Gözde Yenipazarlı, İzmir, 2021


Gezintiler Zamanı

İnsanların yaşadıkları mekanla, dünyayı anlamlandırma arasında mutlak bir ilişki vardır.  Bu ilişki 2020 yılının Mart ayından beri içinde bulunduğumuz Pandemi sürecinde daha da görünür hale gelmiştir. Bu süreç bize, içinde bulunduğumuz ama görmediğimiz, büyük sandığımız fakat küçük dünyalarımızı farkına vardırdı. Ne kadar dar alanlar içerisinde hayatta kalmaya çalıştığını bizlere hatırlattı. Karantina süreçleri boyunca apartmanlarda yaşayan şehirliler, kendilerine apartman bahçelerinde oturma alanları yarattılar ya da var olan mekanları yeniden keşfettiler. Apartman aralarında çoğu zaman görmezden gelinen aslında bu “terkedilmiş” mekanlar bir anda “nefes alan”ları haline dönüştü. İzmir Poetik Sanat İnsiyatifinin ilk projesi olan “Gezintiler Zamanı” için üretilen bu fotoğraf serisi Karşıyaka’nın Bostanlı semtindeki apartman bahçelerinde bulunan oturma alanlarının bir tipolojisi ve psikocoğrafik bir yolculuğun keşiftir.


There is an absolute relationship between the place where people live and the meaning of the world. This relationship has become even more visible during the Pandemic process that we have been in since March 2020. This process made us aware of our small worlds, which we think we are in but do not see, and which we think are big. It reminded us of how narrow spaces he was trying to survive. Urban residents living in apartments during the quarantine period created sitting areas in their apartment gardens or rediscovered existing spaces.
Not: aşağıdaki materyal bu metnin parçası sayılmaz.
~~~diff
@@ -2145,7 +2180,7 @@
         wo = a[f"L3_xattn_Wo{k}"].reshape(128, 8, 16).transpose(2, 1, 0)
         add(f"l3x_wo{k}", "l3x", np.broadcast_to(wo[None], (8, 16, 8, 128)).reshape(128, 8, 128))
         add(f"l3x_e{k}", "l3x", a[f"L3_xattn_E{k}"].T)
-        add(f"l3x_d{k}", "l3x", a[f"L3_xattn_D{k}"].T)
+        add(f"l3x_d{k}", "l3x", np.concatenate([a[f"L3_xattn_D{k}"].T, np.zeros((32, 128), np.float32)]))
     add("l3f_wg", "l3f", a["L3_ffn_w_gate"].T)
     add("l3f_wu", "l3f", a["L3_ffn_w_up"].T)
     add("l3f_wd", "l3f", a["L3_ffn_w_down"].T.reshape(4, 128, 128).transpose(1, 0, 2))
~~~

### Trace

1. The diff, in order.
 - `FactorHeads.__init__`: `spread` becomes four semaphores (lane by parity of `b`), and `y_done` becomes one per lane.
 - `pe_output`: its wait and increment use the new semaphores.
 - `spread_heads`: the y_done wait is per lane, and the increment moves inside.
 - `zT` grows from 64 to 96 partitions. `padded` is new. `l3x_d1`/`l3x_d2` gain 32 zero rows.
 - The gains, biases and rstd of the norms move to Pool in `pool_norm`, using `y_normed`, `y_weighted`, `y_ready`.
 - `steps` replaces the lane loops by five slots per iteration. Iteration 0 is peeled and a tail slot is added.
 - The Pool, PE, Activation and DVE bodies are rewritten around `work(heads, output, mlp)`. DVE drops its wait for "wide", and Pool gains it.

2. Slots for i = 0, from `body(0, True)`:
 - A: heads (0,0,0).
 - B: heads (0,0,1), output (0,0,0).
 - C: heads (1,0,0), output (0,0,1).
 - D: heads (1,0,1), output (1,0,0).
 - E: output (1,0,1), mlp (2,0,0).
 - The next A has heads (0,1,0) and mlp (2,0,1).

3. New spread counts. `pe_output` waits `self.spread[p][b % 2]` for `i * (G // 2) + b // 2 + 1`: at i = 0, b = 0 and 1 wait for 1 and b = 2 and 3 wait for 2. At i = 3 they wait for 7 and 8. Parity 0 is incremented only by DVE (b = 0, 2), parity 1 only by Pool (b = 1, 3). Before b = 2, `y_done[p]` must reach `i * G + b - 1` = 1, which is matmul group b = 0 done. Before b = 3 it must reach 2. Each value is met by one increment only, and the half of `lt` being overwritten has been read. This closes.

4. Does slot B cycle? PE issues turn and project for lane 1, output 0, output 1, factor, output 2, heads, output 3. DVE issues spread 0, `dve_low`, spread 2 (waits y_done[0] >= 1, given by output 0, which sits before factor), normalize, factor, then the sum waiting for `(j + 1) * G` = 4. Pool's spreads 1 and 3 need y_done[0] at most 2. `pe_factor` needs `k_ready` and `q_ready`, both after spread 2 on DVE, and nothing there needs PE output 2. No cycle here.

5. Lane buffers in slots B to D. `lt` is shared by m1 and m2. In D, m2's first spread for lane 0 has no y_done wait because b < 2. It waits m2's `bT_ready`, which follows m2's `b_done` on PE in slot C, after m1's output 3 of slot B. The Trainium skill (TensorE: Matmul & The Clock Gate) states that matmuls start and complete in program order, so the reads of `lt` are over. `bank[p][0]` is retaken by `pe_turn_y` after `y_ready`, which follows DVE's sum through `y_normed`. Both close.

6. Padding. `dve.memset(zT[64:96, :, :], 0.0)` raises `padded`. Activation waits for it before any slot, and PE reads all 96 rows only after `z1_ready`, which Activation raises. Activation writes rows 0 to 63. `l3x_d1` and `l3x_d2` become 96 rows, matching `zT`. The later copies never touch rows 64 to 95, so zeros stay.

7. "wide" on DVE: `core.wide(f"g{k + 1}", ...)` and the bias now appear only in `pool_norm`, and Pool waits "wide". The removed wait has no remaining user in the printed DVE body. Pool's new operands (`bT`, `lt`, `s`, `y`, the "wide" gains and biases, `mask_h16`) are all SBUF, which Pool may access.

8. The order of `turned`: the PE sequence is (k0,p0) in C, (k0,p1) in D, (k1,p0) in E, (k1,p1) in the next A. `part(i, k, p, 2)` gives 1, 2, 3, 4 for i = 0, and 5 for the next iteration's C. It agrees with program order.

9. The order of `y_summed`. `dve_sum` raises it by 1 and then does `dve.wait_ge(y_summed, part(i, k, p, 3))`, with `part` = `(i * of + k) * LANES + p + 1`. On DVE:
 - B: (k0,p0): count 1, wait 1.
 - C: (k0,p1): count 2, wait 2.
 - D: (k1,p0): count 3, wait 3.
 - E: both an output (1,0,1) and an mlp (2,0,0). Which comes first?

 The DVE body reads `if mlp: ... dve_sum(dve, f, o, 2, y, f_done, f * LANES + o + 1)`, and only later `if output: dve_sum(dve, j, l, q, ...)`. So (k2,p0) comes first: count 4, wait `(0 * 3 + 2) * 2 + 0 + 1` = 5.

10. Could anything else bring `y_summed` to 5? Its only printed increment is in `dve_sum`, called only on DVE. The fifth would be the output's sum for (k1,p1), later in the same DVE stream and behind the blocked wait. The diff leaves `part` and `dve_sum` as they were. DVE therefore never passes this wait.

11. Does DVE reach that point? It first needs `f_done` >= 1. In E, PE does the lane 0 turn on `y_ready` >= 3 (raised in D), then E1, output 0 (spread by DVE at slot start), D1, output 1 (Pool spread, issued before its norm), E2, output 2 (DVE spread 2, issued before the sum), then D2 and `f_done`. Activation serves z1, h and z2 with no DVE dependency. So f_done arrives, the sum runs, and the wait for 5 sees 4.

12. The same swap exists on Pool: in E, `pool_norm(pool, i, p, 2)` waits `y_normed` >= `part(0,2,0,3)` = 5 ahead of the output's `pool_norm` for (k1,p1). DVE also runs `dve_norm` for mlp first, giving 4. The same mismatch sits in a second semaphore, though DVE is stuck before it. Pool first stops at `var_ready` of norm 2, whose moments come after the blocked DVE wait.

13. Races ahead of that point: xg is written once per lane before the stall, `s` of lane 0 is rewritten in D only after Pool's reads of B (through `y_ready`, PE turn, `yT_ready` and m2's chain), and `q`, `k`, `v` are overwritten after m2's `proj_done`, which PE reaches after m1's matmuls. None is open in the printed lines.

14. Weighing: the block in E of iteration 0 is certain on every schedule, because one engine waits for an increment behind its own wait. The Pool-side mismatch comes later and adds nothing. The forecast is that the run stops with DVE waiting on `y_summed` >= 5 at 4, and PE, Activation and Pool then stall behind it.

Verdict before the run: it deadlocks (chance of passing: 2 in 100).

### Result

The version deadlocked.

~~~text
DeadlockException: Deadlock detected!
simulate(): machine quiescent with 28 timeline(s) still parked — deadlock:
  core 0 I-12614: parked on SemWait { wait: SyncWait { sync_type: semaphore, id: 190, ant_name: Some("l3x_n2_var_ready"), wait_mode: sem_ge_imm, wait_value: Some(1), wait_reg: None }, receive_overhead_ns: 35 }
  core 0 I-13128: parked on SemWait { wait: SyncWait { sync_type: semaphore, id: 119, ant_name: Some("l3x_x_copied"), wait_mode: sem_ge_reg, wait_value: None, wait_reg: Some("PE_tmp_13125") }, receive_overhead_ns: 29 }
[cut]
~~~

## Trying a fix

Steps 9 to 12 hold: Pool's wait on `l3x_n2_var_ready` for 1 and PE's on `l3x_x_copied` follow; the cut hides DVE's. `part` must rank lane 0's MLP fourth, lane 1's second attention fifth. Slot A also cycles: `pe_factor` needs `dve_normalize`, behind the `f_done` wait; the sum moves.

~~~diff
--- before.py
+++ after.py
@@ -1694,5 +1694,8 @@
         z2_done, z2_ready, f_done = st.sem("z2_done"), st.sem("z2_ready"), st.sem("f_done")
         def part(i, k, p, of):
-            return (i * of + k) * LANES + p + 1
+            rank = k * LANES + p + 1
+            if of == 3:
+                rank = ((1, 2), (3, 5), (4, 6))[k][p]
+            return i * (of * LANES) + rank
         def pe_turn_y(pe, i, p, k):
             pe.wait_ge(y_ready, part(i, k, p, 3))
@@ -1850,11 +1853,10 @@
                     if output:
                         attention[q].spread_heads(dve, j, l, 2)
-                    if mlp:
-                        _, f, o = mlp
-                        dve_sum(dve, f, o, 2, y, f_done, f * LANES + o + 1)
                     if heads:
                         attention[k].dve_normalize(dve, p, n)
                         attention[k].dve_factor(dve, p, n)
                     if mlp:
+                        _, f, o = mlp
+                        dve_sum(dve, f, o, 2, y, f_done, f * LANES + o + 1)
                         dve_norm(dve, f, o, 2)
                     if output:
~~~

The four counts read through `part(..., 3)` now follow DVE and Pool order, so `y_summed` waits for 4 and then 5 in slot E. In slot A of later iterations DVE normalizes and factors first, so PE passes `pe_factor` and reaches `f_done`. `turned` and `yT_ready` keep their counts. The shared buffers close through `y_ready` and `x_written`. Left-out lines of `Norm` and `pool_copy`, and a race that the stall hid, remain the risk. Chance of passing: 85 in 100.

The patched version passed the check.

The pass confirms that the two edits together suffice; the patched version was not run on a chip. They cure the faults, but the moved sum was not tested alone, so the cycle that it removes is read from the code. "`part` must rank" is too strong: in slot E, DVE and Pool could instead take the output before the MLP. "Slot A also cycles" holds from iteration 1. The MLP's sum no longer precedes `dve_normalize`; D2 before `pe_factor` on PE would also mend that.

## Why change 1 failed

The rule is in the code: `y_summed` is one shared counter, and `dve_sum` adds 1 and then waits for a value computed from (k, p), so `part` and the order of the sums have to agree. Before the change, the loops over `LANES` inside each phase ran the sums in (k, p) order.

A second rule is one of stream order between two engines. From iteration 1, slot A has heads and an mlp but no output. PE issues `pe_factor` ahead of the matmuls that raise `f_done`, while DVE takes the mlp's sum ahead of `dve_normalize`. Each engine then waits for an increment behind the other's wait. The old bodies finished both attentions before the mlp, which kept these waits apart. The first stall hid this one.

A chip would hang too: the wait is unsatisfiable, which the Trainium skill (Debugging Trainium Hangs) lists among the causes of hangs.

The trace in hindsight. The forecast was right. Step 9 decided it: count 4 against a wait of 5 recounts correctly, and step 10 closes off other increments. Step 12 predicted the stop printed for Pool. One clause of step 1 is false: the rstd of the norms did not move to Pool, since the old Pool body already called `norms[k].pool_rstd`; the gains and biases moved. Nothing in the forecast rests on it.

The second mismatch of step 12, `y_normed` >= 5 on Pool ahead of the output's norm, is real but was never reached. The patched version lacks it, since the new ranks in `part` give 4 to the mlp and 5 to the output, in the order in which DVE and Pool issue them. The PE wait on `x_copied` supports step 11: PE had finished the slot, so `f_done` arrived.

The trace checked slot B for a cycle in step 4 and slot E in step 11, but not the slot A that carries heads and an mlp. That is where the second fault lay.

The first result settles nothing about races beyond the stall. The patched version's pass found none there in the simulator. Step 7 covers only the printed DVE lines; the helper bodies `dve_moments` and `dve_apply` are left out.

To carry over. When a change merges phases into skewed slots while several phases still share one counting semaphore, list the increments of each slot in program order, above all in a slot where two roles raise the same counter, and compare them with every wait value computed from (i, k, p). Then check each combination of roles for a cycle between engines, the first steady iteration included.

In fact, these “abandoned” spaces, which were often ignored between apartment buildings, suddenly turned into “breathing spaces”. Produced for the first project of the Izmir Poetic Art Initiative, "Time of Walks", this photo series is a typology of living spaces in the apartment gardens in the Bostanlı district of Karşıyaka and an exploration of a psychogeographic journey.